38. Correlation between Protein and mRNA Abundance in Yeast – Conclusions • Correlation between mRNA and protein levels insufficient to predict protein expression levels (but good for very abundant proteins) • 20-fold change in protein with little change in mRNA • no change in protein with 30-fold change in mRNA • codon bias does not predict protein or mRNA levels (but abundant proteins have biased codons)

39. Review questions – • List the 20 amino acids, with their 1-letter and 3-letter abbreviations. • What are some of the most common amino-acids?

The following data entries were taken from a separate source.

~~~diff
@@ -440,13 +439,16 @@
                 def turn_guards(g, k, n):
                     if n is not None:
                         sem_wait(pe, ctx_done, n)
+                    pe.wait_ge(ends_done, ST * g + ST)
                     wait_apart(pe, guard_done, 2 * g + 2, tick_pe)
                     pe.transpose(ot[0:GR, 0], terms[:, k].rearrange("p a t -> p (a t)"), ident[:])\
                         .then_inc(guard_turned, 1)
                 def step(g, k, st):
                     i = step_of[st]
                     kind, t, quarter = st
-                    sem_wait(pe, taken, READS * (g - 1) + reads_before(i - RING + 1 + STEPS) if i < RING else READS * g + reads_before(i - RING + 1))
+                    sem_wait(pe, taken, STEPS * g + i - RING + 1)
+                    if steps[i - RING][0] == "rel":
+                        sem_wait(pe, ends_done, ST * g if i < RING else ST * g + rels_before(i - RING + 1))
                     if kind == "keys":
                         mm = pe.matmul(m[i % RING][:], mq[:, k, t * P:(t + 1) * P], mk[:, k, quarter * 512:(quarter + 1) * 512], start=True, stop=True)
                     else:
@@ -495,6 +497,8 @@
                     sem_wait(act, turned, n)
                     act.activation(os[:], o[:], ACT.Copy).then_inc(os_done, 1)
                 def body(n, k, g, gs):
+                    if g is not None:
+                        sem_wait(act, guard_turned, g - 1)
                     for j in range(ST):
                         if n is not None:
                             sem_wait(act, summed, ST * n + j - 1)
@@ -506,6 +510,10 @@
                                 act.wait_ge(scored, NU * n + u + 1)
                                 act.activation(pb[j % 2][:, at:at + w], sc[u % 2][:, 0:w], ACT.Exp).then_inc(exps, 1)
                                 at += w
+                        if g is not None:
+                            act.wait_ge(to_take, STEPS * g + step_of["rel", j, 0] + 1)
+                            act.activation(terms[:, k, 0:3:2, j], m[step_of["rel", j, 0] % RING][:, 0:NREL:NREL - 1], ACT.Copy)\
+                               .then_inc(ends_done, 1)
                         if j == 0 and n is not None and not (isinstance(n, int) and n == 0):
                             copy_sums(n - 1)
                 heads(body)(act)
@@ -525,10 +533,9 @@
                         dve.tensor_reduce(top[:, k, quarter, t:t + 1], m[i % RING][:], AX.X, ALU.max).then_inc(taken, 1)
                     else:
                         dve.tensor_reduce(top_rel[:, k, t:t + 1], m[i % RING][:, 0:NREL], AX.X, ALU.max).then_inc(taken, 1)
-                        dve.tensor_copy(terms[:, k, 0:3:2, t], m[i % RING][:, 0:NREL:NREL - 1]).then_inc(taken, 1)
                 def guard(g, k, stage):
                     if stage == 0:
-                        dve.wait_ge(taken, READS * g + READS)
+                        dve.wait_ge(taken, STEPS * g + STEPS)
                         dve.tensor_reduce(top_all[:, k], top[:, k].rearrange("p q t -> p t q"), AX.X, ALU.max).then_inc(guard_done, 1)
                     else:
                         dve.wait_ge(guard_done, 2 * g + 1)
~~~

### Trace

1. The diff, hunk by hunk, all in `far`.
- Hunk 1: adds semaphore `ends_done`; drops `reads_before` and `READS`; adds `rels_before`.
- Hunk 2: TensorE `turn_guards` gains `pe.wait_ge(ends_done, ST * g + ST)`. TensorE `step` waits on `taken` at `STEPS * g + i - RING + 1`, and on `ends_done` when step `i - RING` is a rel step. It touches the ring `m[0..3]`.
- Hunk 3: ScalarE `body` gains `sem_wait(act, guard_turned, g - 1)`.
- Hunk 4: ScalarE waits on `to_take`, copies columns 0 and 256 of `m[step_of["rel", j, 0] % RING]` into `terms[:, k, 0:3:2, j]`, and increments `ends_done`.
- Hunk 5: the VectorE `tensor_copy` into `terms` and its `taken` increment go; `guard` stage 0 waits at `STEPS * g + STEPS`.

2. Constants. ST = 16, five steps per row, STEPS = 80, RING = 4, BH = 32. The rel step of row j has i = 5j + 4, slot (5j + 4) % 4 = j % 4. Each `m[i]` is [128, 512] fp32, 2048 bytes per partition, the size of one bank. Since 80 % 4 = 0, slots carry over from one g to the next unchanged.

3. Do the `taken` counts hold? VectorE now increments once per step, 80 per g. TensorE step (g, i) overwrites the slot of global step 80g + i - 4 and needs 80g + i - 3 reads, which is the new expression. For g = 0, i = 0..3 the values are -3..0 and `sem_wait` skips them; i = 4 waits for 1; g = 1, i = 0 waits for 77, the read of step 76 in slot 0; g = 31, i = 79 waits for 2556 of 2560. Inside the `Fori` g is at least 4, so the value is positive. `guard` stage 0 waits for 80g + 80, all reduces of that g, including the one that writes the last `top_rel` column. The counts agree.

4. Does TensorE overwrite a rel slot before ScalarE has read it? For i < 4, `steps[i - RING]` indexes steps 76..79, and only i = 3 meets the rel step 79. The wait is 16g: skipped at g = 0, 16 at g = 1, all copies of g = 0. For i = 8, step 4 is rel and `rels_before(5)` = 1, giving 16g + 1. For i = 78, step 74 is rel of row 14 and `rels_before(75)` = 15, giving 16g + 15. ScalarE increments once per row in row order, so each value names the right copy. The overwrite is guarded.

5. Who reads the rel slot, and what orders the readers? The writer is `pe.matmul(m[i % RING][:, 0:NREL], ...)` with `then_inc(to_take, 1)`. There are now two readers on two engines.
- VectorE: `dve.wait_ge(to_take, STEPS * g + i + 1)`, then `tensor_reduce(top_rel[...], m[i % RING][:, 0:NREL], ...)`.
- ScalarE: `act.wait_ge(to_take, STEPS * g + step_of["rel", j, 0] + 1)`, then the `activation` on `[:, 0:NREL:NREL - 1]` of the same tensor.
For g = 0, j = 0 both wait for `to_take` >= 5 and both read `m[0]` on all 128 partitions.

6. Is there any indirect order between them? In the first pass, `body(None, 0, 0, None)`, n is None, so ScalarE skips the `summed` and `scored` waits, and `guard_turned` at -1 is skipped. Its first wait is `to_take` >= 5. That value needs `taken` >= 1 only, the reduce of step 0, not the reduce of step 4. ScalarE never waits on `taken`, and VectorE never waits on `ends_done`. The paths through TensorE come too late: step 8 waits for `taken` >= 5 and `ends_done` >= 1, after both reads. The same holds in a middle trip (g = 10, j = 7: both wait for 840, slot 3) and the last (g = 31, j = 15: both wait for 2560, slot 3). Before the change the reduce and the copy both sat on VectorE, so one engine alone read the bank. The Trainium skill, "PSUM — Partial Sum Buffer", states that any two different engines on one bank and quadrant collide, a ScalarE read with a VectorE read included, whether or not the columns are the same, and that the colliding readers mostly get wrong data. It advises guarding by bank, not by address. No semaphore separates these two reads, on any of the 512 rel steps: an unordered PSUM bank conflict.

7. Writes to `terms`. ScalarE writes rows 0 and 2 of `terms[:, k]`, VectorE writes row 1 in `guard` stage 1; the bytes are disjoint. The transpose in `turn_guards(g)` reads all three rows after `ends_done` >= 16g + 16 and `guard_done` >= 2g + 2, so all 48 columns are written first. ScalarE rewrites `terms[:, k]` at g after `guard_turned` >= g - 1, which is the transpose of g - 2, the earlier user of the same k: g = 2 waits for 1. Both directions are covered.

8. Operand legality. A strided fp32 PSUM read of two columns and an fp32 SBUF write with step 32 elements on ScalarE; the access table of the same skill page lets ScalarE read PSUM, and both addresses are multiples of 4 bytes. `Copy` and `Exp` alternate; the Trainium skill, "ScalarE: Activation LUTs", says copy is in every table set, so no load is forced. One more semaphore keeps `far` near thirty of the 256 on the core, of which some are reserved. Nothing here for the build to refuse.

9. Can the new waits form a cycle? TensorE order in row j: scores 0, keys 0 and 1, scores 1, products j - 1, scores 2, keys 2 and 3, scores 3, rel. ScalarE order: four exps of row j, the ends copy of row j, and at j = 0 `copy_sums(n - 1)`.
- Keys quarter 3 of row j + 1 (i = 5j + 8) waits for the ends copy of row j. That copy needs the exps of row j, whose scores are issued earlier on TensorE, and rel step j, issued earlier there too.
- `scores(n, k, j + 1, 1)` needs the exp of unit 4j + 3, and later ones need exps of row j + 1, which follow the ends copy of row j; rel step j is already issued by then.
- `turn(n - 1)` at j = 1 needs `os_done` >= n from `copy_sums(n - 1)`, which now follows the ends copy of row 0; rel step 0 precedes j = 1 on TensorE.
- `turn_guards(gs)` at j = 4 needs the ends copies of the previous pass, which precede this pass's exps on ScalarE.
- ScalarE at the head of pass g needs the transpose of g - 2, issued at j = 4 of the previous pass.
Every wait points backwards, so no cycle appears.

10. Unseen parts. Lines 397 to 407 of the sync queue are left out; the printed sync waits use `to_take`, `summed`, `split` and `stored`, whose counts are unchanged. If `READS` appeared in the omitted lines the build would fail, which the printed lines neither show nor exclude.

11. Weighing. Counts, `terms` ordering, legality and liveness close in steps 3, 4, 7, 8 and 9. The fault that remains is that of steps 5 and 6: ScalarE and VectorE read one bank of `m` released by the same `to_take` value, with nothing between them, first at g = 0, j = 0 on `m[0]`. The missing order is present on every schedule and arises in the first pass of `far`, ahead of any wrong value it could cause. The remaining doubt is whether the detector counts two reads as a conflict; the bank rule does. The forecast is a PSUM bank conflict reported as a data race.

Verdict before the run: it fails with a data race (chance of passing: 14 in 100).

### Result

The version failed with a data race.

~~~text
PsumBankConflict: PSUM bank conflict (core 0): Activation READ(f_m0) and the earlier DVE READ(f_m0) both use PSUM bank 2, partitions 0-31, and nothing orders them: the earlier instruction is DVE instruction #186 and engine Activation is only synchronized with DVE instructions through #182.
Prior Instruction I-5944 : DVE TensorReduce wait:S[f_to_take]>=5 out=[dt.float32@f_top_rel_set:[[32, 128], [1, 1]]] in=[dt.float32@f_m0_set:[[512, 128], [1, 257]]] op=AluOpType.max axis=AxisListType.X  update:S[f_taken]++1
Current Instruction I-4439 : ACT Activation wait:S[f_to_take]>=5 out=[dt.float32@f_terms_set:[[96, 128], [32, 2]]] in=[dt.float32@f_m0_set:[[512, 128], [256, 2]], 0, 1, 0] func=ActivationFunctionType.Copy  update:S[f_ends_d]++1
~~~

Least common? • Which amino acids contain hydroxyl groups that can be phosphorylated? (Why is this important?) • Which amino-acids contain aromatic rings? • Which amino-acids are more likely to be on the outside of proteins? On the inside? Why? • Which amino-acid is likely to change its charge state with pH changes within the physiological range (pH 6.5 – 8.0)? Why? • Outline the steps required for MS/MS protein identification • Which MS/MS protein sequencing techniques require a comprehensive protein sequence database?

40. Questions from previous exams – • Pick an acidic or basic amino-acid. (a) name the amino-acid; (b) draw the charge-structure of the amino-acid for each of the charge-states that it can assume (the actual covalent structure need not be correct, focus on the ionizable groups); (c) suggest an approximate pK for each of the ionizable groups. (d) Indicate the most abundant charge-state at pH 7.0. • The carboxyl group of amino acid alanine has a pKa value of 2.4 . In order to have 99% of the alanine in its COO form, what must the numerical relation be between the pH of the solution and the pKa of the carboxyl group of alanine. • Pick 5 amino acids including some that are more common and some that are less common. Construct a "PAM" amino-acid similarity matrix using those 5 amino acids, using +5 or +3 for identities, +1 for "conserved" amino acids (amino acids with similar properties), and -2 or -5 for non-conservative amino acids.